Armed with this kind of information, a coach can be a more careful about how those exercises are introduced to an athlete’s training.
Impact of Covid-19 lockdown to training
Throughout lockdown, PwC have been providing data that helps coaches to understand what is currently happening within their athletes’ training and their responses to it. This is important because there are limitations on what most athletes can do during this period. For example, a pole vaulter is unlikely to have a pole vault mat in their garden or will not have the length of run up. Similarly, you cannot go to your local park and throw a javelin! Coaches have therefore to adjust for that by trying to mimic the same actions on the body through other exercises and drills. By measuring the response to those drills, they can have an understanding of how their athletes react, which will be important when athletes return and start preparing for the specifics of their events.
PwC’s work with Paralympians
PwC are seeing a growing parity in the levels of support provided to Paralympians, for example, by introducing some biomechanics analysis. Typically taking video of an athlete and analysing that for biomechanical measurements, such as, the angles and the speed of limbs and how they associate with particular movements, would take hours, maybe days with a trained individual, having to individually mark-up specific videos and then calculate the measurements from that marked up video. But now, using recent computer vision algorithms, they are now able to do that in a couple of minutes.
Balancing data with a coach’s intuition
How do you bridge the gap between a fully machine learning, computer analytics driven view of performance and where we were in the past with coaches with stopwatches and pads and paper?

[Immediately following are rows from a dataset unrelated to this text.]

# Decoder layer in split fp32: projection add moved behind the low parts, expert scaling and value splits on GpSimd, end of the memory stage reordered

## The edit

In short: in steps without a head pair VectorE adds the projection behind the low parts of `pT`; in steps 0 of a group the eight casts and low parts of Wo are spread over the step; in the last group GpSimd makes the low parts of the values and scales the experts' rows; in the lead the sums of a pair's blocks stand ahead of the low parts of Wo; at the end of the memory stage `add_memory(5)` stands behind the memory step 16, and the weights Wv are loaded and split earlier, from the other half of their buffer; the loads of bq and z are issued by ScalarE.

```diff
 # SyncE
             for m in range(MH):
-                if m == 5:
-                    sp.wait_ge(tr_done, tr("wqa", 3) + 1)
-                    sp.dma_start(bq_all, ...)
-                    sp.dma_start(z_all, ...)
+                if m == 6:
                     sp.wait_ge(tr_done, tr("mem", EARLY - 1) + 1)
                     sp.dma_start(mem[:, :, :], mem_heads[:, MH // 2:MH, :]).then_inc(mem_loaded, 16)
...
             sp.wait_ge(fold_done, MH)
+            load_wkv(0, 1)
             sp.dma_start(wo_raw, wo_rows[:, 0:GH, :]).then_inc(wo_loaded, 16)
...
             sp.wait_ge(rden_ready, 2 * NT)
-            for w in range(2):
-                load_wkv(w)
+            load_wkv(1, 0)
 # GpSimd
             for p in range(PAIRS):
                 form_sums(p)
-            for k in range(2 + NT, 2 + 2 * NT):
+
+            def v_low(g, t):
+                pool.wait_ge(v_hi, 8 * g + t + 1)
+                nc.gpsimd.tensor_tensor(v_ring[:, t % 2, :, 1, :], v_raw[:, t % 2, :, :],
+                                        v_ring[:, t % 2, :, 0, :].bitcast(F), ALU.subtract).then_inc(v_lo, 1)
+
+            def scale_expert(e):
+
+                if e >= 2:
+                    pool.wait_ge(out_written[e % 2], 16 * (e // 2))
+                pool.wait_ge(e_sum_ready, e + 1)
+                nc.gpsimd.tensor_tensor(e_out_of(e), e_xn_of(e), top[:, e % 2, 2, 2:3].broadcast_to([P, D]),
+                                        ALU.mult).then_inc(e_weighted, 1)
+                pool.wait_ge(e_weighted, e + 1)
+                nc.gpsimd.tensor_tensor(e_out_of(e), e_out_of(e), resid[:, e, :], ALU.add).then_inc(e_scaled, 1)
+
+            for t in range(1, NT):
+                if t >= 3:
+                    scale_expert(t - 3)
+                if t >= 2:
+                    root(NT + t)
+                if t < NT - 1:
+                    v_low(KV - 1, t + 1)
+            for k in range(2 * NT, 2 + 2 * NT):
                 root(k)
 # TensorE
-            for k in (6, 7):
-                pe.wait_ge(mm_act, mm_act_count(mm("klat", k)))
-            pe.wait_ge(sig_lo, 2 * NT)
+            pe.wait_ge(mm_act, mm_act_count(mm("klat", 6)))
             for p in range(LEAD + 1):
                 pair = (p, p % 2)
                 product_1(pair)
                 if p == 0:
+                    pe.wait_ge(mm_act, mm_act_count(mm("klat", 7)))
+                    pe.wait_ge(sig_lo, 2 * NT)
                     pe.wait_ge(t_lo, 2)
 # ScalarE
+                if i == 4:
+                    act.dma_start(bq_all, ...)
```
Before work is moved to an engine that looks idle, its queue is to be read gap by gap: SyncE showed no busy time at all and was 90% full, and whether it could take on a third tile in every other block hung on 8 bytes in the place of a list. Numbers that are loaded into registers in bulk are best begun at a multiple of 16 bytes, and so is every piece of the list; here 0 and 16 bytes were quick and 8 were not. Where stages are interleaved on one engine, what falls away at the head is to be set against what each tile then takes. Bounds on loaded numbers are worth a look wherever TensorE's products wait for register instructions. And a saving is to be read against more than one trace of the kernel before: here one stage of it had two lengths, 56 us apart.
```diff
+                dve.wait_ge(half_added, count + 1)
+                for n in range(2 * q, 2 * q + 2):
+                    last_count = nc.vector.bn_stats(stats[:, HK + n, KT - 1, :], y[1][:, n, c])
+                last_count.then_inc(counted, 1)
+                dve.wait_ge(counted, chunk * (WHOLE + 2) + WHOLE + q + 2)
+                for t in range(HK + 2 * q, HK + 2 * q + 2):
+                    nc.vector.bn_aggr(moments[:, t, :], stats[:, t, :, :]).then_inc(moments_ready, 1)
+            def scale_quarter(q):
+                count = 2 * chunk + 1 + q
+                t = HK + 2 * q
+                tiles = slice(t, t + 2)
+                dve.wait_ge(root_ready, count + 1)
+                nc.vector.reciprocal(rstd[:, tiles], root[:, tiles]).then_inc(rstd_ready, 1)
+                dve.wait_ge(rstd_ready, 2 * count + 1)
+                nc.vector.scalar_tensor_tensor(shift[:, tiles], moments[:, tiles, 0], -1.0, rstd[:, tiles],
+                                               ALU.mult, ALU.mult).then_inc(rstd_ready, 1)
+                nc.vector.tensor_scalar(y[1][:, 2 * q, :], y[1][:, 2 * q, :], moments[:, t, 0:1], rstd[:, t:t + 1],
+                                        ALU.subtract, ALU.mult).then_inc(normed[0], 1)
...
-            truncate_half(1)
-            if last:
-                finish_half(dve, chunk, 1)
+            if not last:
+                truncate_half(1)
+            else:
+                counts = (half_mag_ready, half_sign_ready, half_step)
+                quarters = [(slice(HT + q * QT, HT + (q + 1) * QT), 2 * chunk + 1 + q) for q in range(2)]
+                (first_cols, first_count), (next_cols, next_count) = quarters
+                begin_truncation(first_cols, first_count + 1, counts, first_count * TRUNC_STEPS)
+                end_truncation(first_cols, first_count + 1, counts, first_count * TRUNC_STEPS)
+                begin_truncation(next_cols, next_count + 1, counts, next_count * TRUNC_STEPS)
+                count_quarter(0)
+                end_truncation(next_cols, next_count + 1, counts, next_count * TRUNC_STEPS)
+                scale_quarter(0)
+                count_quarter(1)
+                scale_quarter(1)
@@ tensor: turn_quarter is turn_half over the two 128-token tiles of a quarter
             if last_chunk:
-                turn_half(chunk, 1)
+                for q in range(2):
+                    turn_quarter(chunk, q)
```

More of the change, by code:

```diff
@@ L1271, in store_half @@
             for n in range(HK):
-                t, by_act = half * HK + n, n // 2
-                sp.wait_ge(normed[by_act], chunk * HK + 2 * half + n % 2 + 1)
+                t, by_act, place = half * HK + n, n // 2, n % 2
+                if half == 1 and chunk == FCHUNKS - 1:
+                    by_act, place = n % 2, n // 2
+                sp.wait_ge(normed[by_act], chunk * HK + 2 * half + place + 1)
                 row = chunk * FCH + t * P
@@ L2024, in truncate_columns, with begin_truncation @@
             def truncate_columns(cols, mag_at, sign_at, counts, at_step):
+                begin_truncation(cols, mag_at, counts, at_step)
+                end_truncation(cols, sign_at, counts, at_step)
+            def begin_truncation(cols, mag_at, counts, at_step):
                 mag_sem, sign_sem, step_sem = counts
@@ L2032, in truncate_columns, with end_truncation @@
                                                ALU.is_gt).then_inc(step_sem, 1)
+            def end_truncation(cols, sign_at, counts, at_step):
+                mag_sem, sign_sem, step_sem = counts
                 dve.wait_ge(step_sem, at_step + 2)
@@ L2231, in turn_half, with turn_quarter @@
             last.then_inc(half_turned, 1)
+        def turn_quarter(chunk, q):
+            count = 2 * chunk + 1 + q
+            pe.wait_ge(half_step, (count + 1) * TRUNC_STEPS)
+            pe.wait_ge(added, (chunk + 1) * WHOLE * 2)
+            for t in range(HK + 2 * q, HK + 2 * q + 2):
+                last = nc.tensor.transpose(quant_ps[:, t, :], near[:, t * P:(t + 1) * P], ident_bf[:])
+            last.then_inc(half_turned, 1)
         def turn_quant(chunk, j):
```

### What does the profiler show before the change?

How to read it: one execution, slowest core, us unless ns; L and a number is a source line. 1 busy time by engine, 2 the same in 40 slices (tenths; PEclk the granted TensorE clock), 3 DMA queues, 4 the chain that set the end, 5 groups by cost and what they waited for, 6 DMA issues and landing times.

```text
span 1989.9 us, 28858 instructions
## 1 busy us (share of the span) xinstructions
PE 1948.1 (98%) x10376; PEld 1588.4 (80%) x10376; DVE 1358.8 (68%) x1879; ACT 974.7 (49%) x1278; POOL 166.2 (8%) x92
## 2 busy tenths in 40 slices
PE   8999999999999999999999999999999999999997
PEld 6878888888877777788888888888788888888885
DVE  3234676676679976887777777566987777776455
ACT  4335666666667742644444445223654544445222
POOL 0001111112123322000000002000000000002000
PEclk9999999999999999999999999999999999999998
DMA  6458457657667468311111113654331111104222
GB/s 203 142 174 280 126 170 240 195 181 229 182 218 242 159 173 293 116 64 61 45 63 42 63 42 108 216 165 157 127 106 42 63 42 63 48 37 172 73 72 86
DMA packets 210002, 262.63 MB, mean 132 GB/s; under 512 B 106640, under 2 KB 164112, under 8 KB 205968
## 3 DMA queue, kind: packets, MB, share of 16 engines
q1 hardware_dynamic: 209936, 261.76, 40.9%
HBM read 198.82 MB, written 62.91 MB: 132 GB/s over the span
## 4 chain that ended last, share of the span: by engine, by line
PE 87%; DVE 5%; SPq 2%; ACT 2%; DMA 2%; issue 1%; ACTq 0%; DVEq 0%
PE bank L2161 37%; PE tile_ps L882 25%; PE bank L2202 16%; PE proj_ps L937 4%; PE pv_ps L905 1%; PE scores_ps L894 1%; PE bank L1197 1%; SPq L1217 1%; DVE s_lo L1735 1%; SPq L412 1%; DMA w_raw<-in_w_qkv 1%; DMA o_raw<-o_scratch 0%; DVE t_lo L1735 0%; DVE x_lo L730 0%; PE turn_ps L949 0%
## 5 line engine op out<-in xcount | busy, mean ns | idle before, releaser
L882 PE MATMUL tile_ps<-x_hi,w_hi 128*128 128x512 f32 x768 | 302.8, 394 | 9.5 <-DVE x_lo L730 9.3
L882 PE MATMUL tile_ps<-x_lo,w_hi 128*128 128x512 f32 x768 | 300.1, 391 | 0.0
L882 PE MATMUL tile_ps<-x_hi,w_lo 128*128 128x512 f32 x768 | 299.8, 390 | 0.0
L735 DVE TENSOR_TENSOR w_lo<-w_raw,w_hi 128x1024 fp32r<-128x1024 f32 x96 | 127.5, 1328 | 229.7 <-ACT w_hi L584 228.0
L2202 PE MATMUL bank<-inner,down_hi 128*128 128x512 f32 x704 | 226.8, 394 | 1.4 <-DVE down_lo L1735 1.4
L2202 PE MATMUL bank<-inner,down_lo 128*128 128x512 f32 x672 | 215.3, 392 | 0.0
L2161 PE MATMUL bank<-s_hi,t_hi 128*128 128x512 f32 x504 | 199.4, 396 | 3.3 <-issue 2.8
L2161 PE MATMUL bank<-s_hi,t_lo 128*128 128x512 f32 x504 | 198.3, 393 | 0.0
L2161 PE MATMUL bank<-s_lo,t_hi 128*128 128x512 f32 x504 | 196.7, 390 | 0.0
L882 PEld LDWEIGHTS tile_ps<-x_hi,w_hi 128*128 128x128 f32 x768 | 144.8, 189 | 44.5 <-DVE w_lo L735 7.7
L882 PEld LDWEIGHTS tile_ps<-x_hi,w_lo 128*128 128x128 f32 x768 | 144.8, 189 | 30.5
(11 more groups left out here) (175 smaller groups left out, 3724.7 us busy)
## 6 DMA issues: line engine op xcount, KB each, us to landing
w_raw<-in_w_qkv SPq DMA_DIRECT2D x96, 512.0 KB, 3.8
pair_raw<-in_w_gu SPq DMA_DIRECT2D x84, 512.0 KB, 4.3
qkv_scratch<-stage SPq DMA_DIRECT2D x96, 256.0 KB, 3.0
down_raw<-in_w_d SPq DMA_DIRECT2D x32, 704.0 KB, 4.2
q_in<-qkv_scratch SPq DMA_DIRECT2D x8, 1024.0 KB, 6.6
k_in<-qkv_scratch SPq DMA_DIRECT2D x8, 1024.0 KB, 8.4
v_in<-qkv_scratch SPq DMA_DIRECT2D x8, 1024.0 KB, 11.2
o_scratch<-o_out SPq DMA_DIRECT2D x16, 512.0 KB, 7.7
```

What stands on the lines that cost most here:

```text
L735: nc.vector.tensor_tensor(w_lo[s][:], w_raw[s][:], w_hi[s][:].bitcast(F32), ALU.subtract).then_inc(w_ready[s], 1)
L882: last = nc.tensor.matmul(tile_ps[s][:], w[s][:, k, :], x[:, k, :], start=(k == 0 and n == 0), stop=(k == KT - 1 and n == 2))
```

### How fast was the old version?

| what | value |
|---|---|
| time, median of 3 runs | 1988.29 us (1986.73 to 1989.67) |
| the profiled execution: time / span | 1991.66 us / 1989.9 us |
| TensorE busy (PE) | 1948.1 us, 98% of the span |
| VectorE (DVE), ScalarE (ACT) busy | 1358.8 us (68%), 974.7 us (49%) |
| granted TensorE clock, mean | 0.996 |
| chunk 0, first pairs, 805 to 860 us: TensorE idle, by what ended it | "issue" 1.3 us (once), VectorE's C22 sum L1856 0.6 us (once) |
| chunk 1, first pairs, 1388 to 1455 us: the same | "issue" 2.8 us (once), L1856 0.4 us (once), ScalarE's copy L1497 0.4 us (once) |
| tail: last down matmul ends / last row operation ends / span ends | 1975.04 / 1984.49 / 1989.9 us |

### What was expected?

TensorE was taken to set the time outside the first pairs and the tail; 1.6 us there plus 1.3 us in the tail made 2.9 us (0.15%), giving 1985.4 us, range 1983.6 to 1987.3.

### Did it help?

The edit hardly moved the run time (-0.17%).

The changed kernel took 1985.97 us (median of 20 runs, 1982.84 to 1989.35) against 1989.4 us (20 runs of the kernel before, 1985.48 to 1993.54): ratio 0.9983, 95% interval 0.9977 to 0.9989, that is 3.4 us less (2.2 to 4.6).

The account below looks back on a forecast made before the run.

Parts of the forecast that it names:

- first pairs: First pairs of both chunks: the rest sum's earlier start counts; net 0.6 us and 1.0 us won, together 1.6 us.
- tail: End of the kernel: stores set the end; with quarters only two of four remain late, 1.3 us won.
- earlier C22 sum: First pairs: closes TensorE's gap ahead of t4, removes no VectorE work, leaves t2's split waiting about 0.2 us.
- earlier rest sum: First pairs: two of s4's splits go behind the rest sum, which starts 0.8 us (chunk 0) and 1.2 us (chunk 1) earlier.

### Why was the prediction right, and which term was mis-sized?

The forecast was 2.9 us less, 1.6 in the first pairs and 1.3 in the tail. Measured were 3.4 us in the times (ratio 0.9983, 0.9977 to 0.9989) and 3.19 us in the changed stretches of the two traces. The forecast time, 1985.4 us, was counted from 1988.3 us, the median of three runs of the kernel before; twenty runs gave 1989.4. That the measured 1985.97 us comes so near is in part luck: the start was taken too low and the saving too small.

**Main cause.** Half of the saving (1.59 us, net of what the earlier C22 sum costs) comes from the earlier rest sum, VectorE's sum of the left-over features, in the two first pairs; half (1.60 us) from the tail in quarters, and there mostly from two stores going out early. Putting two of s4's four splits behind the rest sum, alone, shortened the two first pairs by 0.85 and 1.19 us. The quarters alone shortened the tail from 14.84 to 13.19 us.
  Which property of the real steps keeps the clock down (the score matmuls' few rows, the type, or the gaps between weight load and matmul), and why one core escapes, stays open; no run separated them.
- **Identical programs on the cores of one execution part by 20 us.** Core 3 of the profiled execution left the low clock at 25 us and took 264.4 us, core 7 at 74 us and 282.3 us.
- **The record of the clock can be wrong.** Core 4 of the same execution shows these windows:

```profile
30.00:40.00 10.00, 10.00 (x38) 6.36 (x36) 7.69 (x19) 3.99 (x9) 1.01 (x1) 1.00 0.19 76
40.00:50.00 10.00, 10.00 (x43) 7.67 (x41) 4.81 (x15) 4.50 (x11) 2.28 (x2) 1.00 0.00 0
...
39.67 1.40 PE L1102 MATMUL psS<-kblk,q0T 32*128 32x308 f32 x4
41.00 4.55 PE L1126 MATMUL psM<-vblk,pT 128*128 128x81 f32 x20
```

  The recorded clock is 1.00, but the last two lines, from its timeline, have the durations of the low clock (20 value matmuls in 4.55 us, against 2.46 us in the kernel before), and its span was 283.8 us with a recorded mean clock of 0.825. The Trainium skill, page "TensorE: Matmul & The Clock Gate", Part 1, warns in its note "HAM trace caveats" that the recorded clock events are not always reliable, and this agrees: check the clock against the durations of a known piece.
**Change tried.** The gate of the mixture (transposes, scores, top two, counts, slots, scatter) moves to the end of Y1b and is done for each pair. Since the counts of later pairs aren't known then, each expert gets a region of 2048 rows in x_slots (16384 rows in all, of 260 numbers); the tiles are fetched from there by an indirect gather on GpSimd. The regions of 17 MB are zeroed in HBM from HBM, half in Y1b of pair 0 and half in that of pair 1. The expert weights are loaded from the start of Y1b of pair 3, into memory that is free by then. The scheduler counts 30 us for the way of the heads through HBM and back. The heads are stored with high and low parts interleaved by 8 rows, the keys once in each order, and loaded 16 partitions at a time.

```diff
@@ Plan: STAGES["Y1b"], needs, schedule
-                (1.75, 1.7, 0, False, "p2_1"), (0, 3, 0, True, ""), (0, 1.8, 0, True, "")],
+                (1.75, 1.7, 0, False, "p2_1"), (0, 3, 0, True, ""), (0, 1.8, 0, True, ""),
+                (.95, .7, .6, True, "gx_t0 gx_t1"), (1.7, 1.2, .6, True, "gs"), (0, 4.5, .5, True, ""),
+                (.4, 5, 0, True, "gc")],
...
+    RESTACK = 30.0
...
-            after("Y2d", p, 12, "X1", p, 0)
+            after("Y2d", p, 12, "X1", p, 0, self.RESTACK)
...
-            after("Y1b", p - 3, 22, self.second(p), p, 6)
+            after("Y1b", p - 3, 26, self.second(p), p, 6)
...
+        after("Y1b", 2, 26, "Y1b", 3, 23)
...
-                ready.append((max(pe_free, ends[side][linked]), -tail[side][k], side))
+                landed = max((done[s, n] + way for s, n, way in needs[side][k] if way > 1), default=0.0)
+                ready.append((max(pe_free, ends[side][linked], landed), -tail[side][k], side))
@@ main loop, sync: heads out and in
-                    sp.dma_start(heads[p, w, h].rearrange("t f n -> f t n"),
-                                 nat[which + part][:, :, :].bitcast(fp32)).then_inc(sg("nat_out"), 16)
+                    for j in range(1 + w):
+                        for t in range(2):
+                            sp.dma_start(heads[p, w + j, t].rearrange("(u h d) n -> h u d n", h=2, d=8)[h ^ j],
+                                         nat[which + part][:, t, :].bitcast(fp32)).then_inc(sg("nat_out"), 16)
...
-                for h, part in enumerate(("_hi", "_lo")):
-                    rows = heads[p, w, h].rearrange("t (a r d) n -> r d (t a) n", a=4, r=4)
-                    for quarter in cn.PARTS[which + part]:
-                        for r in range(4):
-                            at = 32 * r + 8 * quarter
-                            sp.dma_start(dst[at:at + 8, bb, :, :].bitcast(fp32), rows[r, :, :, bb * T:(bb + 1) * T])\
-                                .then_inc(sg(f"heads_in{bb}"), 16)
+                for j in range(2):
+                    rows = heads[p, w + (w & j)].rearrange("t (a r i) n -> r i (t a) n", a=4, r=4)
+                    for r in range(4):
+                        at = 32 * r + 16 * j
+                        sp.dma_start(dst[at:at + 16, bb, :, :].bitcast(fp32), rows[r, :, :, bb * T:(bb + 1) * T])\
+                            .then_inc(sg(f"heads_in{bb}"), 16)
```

PwC try and help coaches and athletes become more data informed by bringing relevant data sets and reports and analysis to sit alongside some of the work they’re already doing today, allowing them to use their intuition guided by some of the evidence points. You must start with data that has a defined veracity to it, and make sure that data is the right quality and frequency. When you are dealing with sports scientists and coaches who have a critical eye for detail, it is really important to build their trust by focusing on the data that they know that matters and is accurate. That allows them to use that data alongside their intuition to help guide the actions their taking with the athletes.